Date of Conferral
2018
Degree
Ph.D.
School
Management
Advisor
Aridaman Jain
Abstract
From 2006 to 2016, an estimated average of 50% of big data analytics and decision support projects failed to deliver acceptable and actionable outputs to business users. The resulting management inefficiency came with high cost, and wasted investments estimated at $2.7 trillion in 2016 for companies in the United States. The purpose of this quantitative descriptive study was to examine the data model of a typical data analytics project in a big data environment for opportunities to improve the information created for management problem-solving. The research questions focused on finding artifacts within enterprise data to model key business scenarios for management action. The foundations of the study were information and decision sciences theories, especially information entropy and high-dimensional utility theories. The design-based research in a nonexperimental format was used to examine the data model for the functional forms that mapped the available data to the conceptual formulation of the management problem by combining ontology learning, data engineering, and analytic formulation methodologies.
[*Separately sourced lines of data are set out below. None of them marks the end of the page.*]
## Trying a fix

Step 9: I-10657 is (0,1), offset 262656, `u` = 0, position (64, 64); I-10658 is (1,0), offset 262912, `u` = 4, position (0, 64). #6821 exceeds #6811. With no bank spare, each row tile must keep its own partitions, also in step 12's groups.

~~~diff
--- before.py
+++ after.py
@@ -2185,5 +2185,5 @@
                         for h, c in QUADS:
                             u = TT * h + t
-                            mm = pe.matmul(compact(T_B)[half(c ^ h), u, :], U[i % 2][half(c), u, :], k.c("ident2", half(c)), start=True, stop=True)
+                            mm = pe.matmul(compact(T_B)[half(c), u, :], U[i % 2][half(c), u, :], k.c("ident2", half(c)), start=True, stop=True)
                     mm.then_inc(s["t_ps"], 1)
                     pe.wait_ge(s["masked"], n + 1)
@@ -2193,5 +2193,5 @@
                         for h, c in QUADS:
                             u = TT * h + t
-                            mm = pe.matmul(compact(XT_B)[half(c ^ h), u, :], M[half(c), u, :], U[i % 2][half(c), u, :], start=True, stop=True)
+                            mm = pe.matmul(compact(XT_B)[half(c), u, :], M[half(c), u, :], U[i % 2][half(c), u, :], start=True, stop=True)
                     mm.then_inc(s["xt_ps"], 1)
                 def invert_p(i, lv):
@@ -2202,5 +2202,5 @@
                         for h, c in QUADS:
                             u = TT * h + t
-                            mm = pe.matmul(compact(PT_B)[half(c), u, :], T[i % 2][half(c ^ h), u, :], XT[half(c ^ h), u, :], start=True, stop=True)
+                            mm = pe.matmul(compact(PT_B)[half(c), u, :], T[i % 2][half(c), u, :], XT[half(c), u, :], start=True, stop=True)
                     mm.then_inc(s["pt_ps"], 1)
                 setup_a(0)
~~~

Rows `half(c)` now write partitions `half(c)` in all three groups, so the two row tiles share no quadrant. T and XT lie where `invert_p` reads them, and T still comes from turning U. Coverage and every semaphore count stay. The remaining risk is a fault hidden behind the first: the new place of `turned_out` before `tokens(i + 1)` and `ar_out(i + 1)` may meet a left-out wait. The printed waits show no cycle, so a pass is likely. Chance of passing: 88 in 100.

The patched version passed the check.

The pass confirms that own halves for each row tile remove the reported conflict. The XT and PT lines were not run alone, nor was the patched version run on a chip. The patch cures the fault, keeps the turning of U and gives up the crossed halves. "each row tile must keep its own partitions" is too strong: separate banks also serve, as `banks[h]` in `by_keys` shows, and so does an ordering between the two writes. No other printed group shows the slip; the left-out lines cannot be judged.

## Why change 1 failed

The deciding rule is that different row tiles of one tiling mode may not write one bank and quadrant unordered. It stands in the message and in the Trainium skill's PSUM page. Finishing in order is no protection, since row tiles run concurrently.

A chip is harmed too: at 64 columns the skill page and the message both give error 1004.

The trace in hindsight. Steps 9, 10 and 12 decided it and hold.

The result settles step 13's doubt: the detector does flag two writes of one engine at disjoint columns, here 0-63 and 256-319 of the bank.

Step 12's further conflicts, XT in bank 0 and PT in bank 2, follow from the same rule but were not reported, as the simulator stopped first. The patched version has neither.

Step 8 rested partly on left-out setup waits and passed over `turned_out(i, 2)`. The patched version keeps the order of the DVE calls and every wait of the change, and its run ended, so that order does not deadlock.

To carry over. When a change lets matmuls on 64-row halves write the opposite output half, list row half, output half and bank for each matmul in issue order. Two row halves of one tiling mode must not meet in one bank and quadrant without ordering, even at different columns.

Semantic, symbolic, and dimensional extensions emerged as key functional forms of analytic extension of the data model. The data-modeling approach was applied to 15-terabyte secondary data set from a multinational medical product distribution company with profit growth problem. The extended data model simplified the composition of acceptable analytic insights, the derivation of business solutions, and the design of programs to address the ill-defined management problem. The implication for positive social change was the potential for overall improvement in management efficiency and increasing participation in advocacy and sponsorship of social initiatives.
Recommended Citation
Akpakpan, Nsikak Etim, "Analytic Extensions to the Data Model for Management Analytics and Decision Support in the Big Data Environment" (2018). Walden Dissertations and Doctoral Studies. 5538.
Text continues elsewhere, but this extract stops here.